The commissioner's central claim in his defence is that there is no evidence of 'systemic failure' in the Met. And yet we now know, and in horrifying detail, that the devastating sequence of mistakes involved organisation, communication, leadership, training and tactics. If that is not systemic failure, what is? The judge presiding at the Old Bailey put it slightly differently, calling it 'a corporate failing'. When the body fails as badly as this, the head must take responsibility.
...Let us recall exactly what happened to Jean Charles de Menezes on his way to work that morning. Armed agents of the state drilled seven dum-dum bullets into his brain. When police officers kill innocent people someone must be held to account. That principle is what distinguishes a free society from a police state. Sir Ian may not be personally culpable, but he is ethically responsible for his organisation. The moral buck stops with him.

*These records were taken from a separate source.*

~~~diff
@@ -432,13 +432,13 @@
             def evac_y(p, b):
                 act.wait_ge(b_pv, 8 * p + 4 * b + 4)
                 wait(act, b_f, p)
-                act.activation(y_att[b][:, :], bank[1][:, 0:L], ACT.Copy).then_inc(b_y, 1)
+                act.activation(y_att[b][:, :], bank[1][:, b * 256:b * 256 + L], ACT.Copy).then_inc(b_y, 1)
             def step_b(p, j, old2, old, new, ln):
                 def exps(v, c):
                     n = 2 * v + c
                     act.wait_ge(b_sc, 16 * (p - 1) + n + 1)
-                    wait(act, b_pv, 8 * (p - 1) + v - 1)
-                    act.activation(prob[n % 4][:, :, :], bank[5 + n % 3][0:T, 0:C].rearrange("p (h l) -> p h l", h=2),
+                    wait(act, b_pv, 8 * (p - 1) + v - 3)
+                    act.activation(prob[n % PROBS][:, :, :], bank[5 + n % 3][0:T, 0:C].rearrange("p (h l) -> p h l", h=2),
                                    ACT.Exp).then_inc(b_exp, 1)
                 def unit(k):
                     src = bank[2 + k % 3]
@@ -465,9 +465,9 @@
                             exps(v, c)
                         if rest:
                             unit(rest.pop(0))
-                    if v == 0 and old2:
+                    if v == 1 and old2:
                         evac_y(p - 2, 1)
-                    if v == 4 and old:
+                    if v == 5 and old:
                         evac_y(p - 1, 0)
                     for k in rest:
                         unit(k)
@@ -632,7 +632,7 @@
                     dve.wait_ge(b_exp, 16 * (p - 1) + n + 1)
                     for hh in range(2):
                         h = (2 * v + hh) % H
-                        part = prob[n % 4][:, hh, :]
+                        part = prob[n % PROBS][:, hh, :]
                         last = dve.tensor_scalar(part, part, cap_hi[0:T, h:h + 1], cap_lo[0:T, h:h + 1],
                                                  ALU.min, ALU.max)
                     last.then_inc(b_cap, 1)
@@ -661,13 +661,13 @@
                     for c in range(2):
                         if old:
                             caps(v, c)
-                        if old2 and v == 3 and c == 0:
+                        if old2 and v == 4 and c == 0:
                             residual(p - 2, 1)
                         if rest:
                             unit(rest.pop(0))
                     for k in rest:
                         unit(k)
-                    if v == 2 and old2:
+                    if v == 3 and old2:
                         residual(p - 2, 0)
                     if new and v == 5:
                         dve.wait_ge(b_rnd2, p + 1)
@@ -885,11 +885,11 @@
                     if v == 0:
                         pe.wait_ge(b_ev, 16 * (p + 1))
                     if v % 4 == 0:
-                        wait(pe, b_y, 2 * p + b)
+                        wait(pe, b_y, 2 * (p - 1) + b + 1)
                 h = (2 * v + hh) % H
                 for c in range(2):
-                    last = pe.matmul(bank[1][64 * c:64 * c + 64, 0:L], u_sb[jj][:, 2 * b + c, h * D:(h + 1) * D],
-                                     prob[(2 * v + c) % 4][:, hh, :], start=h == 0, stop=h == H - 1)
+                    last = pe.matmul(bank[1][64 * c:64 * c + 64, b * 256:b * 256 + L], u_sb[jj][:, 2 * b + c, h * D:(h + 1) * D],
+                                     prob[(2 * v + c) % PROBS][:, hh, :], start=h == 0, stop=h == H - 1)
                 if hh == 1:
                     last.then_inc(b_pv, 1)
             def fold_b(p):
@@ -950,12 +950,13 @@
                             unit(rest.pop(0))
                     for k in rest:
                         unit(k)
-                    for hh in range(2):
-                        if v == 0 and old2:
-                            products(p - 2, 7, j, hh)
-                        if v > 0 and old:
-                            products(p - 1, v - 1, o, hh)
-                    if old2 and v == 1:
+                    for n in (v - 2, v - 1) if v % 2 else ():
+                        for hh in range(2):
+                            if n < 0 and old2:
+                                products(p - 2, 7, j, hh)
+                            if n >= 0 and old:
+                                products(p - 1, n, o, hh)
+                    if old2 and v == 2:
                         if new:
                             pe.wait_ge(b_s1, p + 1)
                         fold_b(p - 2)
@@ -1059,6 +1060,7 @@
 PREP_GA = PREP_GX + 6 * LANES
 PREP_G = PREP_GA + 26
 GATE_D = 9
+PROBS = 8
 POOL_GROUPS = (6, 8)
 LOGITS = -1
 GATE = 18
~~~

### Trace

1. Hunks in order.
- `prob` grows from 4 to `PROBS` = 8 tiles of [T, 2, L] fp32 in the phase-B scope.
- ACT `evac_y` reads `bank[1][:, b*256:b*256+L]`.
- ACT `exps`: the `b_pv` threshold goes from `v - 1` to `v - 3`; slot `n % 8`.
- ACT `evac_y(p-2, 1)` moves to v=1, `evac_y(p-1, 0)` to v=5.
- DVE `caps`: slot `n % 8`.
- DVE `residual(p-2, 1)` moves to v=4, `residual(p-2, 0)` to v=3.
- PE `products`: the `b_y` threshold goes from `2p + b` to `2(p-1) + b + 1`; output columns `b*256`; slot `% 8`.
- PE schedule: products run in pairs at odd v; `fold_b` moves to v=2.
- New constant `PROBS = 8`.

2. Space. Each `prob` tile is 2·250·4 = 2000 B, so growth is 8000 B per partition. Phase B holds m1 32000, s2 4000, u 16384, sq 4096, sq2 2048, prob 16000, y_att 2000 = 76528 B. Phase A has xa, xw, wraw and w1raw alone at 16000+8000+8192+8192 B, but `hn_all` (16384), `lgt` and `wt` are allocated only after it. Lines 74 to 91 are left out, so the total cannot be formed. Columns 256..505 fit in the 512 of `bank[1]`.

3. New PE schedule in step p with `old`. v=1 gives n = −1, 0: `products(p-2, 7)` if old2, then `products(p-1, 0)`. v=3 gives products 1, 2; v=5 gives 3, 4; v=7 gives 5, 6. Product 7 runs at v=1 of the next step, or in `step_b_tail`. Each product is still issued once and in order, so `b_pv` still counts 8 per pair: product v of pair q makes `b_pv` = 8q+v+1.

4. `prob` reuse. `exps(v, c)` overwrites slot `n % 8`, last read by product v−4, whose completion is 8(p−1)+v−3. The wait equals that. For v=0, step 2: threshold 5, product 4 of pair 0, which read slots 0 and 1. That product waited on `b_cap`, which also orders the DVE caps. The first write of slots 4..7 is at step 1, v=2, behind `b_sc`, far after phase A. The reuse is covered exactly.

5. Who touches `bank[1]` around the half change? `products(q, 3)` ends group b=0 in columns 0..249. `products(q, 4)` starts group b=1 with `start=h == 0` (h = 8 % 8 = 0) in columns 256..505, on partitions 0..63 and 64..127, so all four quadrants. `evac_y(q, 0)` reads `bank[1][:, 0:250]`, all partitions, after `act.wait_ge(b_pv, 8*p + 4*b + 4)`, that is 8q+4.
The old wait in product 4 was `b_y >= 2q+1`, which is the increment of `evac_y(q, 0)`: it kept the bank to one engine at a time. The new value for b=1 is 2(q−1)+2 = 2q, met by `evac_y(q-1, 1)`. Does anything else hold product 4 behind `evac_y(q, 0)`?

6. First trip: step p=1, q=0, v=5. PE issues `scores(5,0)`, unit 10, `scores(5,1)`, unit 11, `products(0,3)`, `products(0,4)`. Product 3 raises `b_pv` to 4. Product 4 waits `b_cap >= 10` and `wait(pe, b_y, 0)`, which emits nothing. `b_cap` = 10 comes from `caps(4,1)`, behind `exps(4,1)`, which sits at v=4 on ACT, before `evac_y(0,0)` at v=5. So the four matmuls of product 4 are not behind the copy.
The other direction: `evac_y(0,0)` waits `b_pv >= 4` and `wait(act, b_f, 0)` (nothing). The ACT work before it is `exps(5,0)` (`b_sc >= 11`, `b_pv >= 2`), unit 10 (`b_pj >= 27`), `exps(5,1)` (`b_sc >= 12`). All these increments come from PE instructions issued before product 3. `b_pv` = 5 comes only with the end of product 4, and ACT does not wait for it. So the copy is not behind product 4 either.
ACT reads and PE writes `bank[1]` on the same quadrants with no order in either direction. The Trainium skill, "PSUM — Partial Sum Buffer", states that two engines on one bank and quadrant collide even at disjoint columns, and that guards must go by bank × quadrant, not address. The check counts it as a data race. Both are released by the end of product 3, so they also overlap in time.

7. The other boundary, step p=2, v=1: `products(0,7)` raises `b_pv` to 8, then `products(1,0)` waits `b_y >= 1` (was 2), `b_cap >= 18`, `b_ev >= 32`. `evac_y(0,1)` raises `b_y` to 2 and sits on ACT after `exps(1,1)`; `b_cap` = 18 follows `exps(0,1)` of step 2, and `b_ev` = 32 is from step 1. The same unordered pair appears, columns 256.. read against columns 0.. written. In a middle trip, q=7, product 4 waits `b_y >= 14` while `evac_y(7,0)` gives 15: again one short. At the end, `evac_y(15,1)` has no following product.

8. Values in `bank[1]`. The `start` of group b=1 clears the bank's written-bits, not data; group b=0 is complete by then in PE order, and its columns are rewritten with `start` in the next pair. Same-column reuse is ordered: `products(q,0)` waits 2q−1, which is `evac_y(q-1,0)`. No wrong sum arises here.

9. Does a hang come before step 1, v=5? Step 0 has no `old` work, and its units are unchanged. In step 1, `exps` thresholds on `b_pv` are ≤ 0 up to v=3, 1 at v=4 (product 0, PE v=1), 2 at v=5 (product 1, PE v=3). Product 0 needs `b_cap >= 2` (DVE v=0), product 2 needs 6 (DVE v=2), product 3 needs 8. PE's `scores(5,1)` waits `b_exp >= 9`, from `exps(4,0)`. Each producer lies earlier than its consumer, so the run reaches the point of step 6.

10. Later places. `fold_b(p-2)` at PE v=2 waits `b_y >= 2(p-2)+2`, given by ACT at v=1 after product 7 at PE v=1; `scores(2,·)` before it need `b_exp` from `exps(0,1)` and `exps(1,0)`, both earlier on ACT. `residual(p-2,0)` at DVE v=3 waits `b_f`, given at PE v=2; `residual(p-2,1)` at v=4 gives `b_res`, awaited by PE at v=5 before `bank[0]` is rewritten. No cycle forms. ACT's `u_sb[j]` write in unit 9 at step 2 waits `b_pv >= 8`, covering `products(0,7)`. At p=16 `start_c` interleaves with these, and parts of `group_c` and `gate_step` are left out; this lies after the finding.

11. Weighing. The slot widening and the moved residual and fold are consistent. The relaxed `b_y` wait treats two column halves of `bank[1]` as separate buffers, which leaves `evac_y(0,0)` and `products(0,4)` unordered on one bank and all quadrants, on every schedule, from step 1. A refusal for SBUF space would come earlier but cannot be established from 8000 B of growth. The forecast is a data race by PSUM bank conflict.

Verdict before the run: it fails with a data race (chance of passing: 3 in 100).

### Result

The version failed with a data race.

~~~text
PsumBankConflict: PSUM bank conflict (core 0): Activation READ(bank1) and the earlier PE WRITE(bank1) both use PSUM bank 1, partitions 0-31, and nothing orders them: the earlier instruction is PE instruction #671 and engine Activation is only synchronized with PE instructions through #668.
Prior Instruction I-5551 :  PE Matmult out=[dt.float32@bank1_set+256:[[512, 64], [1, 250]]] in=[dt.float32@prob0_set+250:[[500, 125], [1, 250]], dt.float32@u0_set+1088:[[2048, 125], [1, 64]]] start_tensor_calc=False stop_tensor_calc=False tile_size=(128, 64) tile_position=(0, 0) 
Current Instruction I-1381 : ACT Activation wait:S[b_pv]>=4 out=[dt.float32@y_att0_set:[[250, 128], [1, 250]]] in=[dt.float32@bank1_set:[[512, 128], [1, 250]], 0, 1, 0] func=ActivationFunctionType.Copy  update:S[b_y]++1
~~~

...Calls for his resignation have come from both David Davis, the shadow home secretary, and Nick Clegg, the Lib Dem spokesman and leadership candidate. The Tory and Lib Dem members of the Metropolitan Police Authority are likely to vote against him, making his position yet more fragile. It is hard, going on impossible, to see how a Met Commissioner can function when his fitness for office is an issue of hot and constant political controversy.
It is not a matter of whether he will resign. Now, I think, it has become a question only of the date on which he writes the letter.